Wednesday, May 4, 2016

Review: Spotlight



In 2001, The Boston Globe’s Spotlight team is tasked with investigating claims of child molestation and cover-ups by the city’s archdiocese.

Spotlight could have been a very easy, very manipulative movie to make. There is an intrinsic heaviness within the film’s premise and any screenwriter could have exploited that aspect likely to much of the same critical and audience success it has seen since before its Best Picture Oscar win. On the same token it would have also been easy for a screenwriter with a chip on their shoulder about the Catholic Church to write an angry, searing indictment of organized religion and their nefarious institutions. Smartly (and thankfully), screenwriters Tom McCarthy and Josh Singer took the road less traveled and penned a dense and elegant story about the power of the written word.

The film anchors itself squarely in the newsroom occupied by The Boston Globe journalists and every single event or reveal of information is seen purely from their perspective. This extremely zoomed in structure grounds the movie in a really nice way. We are on an equal playing field with every character since they are likely learning all of this information for the first time as well. I certainly remember when the first stories were published, but I was definitely underinformed on how the whole thing came about. The film isn’t particularly long or particularly slow, but the script is so excellent in that each line of dialog seems to carry a great amount of weight with it and combined with the already heavy subject matter led to an exhausting watch in the best possible way. The first scene between Liev Schriber’s Marty Baron and Michael Keaton’s Walter “Robby” Robinson is an absolutely gorgeous example of expositional dialog.

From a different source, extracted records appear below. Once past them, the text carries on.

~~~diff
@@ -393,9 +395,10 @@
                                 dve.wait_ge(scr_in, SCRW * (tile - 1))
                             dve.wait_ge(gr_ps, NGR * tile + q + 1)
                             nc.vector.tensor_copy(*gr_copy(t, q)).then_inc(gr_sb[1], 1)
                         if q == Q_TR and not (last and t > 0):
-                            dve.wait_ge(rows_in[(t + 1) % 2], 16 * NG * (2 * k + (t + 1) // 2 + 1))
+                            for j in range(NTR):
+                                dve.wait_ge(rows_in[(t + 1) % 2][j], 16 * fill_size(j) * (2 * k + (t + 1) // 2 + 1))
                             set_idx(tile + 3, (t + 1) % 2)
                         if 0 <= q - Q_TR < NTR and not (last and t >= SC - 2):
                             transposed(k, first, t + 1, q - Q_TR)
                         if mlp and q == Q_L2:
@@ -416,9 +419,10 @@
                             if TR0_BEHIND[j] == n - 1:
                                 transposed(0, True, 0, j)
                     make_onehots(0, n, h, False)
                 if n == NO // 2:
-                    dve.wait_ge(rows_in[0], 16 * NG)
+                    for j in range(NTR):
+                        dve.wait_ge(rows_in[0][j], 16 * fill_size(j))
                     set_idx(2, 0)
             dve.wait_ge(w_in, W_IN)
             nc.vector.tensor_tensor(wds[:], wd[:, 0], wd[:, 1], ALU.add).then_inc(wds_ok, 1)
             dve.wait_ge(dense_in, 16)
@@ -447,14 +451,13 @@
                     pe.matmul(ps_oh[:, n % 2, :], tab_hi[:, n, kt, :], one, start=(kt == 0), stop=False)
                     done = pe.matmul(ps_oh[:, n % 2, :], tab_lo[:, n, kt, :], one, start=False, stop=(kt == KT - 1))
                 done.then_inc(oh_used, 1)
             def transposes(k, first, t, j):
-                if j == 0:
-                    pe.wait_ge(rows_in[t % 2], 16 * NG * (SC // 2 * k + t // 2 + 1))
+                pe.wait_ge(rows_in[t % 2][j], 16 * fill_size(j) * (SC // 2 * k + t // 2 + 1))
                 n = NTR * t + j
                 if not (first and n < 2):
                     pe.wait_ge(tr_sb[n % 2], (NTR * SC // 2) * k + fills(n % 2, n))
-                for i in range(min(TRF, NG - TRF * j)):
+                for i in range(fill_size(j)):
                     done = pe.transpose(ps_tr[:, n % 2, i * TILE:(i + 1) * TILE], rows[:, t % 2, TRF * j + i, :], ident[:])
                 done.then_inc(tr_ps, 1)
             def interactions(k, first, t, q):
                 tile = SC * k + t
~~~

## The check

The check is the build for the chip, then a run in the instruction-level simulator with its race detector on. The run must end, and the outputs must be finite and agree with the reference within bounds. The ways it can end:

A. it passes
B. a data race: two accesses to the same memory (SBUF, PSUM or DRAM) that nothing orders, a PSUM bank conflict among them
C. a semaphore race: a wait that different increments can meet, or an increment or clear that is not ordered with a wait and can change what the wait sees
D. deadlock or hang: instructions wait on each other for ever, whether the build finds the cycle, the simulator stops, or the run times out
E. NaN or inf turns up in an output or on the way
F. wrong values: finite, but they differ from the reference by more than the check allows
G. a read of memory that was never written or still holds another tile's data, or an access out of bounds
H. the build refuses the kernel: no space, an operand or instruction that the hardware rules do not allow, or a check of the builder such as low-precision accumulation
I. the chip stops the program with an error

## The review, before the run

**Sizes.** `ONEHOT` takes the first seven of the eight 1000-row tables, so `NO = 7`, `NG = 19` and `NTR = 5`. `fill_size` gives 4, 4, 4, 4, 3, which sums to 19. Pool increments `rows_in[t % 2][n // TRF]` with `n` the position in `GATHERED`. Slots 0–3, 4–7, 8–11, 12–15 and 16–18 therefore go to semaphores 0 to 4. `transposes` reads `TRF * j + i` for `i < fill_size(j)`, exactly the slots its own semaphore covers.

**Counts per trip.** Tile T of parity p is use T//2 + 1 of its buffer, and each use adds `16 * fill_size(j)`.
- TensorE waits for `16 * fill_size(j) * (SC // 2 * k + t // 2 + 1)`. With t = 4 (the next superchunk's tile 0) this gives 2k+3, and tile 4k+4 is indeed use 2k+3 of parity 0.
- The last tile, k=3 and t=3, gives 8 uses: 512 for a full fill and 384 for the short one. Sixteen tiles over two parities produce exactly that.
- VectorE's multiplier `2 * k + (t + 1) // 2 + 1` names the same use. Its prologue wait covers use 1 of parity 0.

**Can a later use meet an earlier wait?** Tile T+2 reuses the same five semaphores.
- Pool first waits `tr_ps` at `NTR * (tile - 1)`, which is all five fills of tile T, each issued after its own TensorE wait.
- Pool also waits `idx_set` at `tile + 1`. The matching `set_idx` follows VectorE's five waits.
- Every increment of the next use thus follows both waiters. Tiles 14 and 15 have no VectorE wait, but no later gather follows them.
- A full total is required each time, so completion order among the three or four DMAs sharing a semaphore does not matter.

Bolstering the script is a cavalcade of incredible performances. Each actor is on their A-game and while Mark Ruffalo is certainly a standout as Mike Rezendes, everyone has their moment to shine. This is some of the finest ensemble work brought to cinema in a long time and I am actually surprised the film received any acting nominations at the academy awards given that each actor is an equally important cog in this great information machine set-up by the screenwriters. If you were to remove one performance from the film it would likely nearly fall apart. Granted, that also serves as praise for the editing of the film which insures that there is no fat on the final product.

All that to be said, Spotlight is in no way showy. It is conventionally scripted, acted, directed, and edited but the whole piece is in service to the larger themes at play. Yes, this is the story about the decades of abuse covered-up by the Catholic Church. But on a much grander level Spotlight is about integrity, accountability, collaboration, journalism, the digital age, and moral responsibility. Not to mention the underlying tension of how the devout Catholic town of Boston is going to react that one of its greatest institutions is being called into question. It’s a film that goes to prove that fundamentals are fundamentals for a reason. There’s a true artfulness in the simplicity of Spotlight’s storytelling and I would put a decent amount of money on the fact that not just anybody could direct this movie. There would be an overwhelming urge to frame someone near a picture of Christ or striking the crucifix pose to illustrate their persecution. But Spotlight chooses to just point the camera at high-caliber actors and let them tell you with their words and faces just what’s going on. Even the journalists interactions with the victims of priest abuse avoid being overly melodramatic and as such drive home the pain and confusion of their experiences.

Spotlight is truly one of the great films about journalism. Not only will it be taught to film students alongside All The President's Men, it will also be shown to journalism students as an example of upstanding journalistic integrity and what it means to pick up a pen or keyboard to serve your community. All of it is wrapped in a neat little blanket of basic filmmaking techniques that let the story speak for itself and provides the viewer with enough information for break time wikipedia research for months. It never veers into emotional manipulation or melodrama while taking on the heaviest of subject matters. This is an incredible movie through and through and I am sad it took me this long to sit down and reckon with it.